Around Town

Projects on land subject to wetlands protection approved

WESTFIELD – Several residents received permission from the Conservation Commission on April 27 for projects on land subject to the Wetlands Protection Act.

Dan Allie’s organic garden on leased land within the riverfront area of Powdermill Brook was granted an agricultural exemption. There had been some question as to whether the portion of the land being farmed had been in continuous agricultural use, as the exemption goes away after five years of non-use. The Commission requested that the garden, composed of 25 foot beds farmed with hand tools, be no closer than 79 feet to the river.

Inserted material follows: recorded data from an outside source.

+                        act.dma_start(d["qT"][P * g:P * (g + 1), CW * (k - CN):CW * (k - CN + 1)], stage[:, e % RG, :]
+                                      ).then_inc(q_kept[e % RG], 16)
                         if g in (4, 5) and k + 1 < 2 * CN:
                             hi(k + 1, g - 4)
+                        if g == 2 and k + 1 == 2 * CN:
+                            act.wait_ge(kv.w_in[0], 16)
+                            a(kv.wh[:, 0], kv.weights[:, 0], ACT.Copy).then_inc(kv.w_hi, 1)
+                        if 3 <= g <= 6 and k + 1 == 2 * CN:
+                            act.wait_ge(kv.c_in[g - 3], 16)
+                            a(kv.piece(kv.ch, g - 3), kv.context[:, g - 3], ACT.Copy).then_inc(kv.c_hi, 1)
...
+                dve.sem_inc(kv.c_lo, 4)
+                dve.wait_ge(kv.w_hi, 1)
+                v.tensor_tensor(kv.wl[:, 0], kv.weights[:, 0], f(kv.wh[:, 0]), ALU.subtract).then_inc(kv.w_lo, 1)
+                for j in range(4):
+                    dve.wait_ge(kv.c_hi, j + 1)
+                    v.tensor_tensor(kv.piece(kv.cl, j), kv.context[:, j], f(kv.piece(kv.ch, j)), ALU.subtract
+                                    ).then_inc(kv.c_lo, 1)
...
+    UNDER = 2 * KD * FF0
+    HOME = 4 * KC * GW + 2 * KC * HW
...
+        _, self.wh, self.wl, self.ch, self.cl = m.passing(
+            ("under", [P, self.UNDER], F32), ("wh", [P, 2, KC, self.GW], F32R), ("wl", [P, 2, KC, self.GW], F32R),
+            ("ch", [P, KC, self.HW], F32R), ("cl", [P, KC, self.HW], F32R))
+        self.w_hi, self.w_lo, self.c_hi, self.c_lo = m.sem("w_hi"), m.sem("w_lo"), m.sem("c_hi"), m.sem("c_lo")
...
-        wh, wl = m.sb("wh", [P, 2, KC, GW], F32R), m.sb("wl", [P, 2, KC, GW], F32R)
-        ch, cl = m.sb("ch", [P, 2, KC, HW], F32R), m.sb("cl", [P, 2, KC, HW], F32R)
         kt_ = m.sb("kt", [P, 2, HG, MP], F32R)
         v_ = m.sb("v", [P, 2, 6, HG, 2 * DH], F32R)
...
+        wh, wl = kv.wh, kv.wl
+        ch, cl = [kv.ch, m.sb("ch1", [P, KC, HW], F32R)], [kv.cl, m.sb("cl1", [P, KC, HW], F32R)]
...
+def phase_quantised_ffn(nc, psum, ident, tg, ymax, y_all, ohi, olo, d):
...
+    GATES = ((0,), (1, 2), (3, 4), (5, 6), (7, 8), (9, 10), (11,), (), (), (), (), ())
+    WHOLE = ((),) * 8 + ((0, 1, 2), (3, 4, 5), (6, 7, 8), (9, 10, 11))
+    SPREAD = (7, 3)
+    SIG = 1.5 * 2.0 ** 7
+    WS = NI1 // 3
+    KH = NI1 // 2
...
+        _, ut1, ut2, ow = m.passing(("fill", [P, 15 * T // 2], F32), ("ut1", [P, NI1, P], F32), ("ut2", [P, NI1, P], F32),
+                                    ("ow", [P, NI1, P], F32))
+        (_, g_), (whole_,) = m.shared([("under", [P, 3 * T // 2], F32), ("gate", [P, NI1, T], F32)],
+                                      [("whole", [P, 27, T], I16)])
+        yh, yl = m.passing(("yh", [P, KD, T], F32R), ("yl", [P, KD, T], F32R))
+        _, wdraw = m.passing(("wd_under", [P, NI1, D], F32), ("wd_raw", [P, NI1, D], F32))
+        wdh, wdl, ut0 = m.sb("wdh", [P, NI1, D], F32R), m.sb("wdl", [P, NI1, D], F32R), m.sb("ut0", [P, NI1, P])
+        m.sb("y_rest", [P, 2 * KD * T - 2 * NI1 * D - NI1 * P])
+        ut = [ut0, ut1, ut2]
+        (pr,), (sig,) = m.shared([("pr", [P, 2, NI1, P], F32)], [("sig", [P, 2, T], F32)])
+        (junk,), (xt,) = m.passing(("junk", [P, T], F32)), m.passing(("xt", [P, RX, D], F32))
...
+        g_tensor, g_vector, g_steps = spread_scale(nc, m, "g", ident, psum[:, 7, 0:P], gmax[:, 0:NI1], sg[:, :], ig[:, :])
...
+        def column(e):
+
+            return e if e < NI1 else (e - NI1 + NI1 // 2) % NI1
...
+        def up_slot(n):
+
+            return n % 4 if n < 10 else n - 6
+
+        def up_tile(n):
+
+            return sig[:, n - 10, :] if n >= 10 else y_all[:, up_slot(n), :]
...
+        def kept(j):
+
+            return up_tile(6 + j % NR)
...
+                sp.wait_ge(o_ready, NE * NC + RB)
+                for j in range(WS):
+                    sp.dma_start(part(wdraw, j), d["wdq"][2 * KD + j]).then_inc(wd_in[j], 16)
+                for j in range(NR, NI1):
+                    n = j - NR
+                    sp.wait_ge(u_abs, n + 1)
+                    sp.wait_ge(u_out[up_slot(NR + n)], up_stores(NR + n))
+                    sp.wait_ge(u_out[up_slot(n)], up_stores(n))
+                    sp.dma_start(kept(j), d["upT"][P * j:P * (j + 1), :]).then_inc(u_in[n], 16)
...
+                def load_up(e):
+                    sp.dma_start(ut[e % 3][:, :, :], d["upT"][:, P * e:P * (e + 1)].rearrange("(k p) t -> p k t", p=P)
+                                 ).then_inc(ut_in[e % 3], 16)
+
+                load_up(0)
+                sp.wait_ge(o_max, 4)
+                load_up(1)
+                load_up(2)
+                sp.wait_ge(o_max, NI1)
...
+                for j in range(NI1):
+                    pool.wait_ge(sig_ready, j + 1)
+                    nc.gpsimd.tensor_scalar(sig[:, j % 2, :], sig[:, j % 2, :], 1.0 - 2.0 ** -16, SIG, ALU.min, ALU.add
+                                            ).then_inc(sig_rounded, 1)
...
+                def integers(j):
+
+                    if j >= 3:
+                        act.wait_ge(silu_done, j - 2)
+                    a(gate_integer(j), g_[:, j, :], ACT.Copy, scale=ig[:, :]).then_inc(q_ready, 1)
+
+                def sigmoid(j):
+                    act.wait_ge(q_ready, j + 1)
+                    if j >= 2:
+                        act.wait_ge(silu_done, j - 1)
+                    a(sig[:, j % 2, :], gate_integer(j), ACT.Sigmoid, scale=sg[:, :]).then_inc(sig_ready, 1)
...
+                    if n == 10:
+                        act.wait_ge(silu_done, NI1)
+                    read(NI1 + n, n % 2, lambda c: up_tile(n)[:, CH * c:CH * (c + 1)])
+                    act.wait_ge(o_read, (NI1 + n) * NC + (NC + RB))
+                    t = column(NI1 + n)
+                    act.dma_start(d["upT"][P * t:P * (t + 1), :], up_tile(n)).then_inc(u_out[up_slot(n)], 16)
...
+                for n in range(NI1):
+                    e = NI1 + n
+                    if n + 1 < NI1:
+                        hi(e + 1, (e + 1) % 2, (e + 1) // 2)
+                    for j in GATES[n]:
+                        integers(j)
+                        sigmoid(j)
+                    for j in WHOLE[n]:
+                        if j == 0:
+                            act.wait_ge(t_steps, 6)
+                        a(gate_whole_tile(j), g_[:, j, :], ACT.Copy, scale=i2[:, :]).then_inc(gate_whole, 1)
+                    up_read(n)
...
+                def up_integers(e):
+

Michael Barna at 360 Prospect St. Ext. received permission to remove a shed and two trees and install a garage within the 100-foot buffer zone to bordering vegetative wetlands. Conditions included installing erosion controls during construction, that any disturbed soil be loomed, seeded and vegetated, and leaving the stumps on two dead trees to be cut down. Installation of ten native plantings and a no mow zone 30 feet from the edge of the wetlands were also conditions on the permit.

Gene and Diane Turner of 1220 Russell Road received a variance to put in a pool, deck and fencing within the 100-foot buffer zone to an intermittent stream. Diane Turner said they had limited space between the stream and the road, and wanted to take down a shed, vegetate the disturbed area and put up a fence and arbor vitae as borders to the house, which was built in 1785.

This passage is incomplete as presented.